#### WHAT YOU HAVE TO DO
Write out, word for word, every line in the data below from the one containing "- Steps 9, 10" to the one containing "- The early", both of them included.

[[ SOURCE DATA, beginning ]]

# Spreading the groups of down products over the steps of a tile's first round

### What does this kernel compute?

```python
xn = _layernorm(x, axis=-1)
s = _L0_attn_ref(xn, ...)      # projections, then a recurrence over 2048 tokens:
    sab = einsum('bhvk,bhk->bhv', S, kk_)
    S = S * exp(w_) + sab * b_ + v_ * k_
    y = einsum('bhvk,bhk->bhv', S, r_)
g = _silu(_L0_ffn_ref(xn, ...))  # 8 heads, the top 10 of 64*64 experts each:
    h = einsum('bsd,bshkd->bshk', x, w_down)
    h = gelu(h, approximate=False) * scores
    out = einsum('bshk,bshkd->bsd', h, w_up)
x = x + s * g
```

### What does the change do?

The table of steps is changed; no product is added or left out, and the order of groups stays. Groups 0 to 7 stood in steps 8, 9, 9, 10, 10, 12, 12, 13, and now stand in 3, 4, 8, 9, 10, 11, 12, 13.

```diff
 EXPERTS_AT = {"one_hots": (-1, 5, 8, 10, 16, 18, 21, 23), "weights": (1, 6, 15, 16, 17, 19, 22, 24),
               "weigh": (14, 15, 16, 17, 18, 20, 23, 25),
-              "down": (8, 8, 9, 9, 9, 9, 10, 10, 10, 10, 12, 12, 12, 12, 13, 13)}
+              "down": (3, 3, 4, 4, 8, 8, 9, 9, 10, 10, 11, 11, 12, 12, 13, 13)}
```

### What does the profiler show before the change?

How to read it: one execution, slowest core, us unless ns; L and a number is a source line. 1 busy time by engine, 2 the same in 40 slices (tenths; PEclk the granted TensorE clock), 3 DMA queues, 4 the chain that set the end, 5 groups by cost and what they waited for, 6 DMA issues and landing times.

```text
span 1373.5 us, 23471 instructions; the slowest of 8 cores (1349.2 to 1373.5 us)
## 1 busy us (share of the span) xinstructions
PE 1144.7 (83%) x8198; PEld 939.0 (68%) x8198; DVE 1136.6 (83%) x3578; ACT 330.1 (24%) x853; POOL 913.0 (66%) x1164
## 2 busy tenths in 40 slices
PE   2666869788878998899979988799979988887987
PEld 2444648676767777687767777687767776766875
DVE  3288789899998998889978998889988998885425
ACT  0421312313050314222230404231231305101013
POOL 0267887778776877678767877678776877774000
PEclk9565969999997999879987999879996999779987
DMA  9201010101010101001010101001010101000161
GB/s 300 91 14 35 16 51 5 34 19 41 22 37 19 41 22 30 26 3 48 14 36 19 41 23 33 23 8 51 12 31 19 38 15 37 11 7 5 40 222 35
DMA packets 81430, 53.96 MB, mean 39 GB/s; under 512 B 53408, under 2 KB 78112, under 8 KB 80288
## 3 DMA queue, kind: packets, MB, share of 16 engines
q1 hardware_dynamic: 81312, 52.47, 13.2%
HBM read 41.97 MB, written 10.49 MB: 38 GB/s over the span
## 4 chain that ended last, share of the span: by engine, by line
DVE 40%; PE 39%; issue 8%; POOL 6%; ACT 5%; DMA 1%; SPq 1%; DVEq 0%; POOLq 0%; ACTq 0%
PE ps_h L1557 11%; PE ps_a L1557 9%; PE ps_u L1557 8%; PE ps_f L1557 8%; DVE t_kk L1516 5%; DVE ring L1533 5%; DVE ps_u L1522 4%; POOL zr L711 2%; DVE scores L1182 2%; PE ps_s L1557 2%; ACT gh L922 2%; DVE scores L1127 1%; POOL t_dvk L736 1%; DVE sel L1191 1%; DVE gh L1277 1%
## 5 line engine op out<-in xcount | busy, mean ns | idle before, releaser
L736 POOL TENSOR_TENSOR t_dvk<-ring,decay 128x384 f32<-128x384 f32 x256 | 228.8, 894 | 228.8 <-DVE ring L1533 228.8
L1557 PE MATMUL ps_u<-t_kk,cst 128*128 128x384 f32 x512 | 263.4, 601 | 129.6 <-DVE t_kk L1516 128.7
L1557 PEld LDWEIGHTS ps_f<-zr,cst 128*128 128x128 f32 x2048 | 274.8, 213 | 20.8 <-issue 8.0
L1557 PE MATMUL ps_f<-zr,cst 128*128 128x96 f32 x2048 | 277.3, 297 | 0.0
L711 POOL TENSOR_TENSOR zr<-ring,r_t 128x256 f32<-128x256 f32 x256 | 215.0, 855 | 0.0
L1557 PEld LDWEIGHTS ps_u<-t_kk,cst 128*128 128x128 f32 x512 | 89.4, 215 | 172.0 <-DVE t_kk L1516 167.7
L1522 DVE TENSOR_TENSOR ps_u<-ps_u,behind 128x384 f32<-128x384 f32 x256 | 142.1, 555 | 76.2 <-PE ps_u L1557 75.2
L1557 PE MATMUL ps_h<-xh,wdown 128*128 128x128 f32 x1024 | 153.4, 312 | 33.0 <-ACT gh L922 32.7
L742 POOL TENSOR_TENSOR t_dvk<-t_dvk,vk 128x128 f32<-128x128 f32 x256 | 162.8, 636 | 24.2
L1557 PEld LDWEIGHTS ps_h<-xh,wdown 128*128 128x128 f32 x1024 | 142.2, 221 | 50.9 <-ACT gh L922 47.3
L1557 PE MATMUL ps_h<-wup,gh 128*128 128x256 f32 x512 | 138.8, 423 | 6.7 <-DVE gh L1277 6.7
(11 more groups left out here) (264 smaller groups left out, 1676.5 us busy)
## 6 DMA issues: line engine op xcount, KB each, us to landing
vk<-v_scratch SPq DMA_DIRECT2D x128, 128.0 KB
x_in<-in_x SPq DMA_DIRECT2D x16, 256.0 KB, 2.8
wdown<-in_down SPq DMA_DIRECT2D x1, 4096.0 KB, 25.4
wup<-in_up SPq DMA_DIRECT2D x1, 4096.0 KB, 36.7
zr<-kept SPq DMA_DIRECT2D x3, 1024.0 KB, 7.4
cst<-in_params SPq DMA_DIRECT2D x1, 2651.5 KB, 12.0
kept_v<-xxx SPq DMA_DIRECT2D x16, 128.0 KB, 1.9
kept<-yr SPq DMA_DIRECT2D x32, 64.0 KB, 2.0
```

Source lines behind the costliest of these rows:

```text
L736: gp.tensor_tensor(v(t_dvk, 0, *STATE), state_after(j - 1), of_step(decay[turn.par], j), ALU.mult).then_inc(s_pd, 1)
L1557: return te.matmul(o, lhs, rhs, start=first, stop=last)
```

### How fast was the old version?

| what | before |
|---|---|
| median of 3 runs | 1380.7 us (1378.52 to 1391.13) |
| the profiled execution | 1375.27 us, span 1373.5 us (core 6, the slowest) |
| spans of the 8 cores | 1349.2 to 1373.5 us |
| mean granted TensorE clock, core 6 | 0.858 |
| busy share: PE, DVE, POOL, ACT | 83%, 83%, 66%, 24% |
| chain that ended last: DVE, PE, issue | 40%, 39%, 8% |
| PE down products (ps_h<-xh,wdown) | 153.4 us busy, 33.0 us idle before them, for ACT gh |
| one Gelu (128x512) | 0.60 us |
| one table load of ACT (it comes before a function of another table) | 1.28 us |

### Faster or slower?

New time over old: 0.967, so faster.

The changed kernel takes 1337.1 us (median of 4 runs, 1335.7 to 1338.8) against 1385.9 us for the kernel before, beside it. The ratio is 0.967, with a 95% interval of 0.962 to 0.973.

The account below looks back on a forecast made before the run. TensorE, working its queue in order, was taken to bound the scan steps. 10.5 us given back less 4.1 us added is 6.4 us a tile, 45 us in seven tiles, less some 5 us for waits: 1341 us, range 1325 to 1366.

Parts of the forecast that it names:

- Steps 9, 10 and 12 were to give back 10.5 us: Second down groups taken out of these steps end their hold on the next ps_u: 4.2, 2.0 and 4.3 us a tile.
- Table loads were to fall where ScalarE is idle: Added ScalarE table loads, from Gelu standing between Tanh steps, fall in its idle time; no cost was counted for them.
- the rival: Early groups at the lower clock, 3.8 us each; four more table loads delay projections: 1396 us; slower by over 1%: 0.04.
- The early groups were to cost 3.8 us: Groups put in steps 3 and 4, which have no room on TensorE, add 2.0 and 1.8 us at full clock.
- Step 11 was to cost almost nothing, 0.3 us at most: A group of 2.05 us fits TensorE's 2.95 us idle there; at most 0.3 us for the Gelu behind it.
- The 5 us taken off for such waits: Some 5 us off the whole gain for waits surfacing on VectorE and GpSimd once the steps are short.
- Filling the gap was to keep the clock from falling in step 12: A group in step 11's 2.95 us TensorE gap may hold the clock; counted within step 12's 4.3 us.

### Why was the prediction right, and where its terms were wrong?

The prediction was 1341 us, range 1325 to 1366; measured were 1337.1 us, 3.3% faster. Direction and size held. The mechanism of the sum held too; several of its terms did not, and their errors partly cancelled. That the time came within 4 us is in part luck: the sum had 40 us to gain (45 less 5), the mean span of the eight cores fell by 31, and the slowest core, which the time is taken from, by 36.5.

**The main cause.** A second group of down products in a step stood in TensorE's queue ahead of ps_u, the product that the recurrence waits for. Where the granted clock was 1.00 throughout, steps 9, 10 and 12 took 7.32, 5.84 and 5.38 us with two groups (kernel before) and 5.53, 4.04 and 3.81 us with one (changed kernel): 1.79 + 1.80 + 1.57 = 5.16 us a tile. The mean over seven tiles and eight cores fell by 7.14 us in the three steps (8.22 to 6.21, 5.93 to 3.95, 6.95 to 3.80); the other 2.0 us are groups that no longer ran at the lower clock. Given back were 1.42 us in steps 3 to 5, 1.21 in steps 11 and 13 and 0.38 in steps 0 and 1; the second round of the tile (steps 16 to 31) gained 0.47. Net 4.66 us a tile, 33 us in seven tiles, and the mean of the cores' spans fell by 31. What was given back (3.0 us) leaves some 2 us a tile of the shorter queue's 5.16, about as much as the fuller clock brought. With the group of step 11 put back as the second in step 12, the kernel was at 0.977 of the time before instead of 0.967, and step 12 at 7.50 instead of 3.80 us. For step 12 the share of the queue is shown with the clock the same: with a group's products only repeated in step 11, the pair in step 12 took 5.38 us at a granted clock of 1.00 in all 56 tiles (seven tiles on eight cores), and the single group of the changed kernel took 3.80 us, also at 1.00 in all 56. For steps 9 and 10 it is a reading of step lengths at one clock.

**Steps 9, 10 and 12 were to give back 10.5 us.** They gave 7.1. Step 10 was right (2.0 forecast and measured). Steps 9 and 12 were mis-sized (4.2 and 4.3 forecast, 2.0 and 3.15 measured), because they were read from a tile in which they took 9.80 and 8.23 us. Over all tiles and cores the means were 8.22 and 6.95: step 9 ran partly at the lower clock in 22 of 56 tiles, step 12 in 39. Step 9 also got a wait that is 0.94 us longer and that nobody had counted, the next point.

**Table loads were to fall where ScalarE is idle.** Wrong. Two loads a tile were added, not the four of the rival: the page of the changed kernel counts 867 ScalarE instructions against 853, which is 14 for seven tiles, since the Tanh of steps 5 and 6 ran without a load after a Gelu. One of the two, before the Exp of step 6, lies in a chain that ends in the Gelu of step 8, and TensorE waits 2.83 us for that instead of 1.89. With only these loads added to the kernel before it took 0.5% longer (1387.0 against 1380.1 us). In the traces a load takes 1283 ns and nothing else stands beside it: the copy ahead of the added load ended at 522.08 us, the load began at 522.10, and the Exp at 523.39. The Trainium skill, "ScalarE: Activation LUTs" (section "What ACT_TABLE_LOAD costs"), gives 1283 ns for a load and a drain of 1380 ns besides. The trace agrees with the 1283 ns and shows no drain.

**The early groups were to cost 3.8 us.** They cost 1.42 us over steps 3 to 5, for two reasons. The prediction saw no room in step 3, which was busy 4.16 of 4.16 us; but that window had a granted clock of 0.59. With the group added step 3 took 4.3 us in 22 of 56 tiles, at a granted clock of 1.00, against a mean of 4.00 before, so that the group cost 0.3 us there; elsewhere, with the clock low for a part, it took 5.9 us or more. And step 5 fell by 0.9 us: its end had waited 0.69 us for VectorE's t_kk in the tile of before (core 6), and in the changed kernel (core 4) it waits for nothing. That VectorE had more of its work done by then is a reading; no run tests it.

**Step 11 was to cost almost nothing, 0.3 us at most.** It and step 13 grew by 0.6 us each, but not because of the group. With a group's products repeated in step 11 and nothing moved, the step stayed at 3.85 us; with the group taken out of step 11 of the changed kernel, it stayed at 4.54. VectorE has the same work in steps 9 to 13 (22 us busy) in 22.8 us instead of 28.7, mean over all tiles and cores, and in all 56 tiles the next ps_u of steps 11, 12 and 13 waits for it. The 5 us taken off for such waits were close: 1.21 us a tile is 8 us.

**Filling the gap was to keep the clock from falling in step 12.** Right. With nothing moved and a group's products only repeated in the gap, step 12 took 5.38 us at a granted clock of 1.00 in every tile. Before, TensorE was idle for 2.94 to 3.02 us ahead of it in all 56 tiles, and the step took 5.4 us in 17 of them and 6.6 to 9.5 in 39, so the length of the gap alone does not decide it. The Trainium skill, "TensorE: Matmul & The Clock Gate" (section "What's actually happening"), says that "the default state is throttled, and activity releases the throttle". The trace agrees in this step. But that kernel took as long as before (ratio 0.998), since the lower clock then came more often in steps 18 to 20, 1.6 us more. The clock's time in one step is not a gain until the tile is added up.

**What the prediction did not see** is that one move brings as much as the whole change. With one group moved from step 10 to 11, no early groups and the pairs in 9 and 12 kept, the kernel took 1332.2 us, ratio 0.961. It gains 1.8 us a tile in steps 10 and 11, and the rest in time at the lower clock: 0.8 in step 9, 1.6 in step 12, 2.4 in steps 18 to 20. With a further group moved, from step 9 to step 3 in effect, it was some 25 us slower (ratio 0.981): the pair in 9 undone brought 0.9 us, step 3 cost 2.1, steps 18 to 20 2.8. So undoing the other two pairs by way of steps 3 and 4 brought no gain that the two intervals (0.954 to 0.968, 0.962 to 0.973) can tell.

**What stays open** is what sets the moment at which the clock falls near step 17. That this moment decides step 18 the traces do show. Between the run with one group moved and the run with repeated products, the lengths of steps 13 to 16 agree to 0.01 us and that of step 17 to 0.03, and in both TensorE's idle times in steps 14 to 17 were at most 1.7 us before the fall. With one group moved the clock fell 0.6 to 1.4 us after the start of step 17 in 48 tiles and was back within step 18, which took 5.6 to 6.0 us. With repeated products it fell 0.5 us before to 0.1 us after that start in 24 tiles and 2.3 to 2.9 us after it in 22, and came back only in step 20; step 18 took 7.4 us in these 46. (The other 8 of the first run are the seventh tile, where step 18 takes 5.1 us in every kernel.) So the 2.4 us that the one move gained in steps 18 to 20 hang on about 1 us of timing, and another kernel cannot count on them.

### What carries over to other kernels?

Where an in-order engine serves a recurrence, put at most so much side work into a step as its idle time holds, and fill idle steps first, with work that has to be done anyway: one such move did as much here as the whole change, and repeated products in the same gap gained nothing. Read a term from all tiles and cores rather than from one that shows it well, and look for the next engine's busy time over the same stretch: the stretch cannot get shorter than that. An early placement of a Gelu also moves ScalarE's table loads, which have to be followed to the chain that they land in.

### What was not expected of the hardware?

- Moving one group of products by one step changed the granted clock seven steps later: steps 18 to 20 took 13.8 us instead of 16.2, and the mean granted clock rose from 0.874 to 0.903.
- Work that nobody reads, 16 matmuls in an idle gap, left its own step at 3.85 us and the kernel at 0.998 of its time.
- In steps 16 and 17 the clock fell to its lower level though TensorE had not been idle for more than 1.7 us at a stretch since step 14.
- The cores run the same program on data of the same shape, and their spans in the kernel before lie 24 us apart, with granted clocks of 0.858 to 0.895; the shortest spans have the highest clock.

[[ SOURCE DATA, end ]]

#### EXERCISE RESPONSE
- Steps 9, 10 and 12 were to give back 10.5 us: Second down groups taken out of these steps end their hold on the next ps_u: 4.2, 2.0 and 4.3 us a tile.
- Table loads were to fall where ScalarE is idle: Added ScalarE table loads, from Gelu standing between Tanh steps, fall in its idle time; no cost was counted for them.
- the rival: Early groups at the lower clock, 3.8 us each; four more table loads delay projections: 1396 us; slower by over 1%: 0.04.
- The early groups were to cost 3.8 us: Groups put in steps 3 and 4, which have no room on TensorE, add 2.0 and 1.8 us at full clock.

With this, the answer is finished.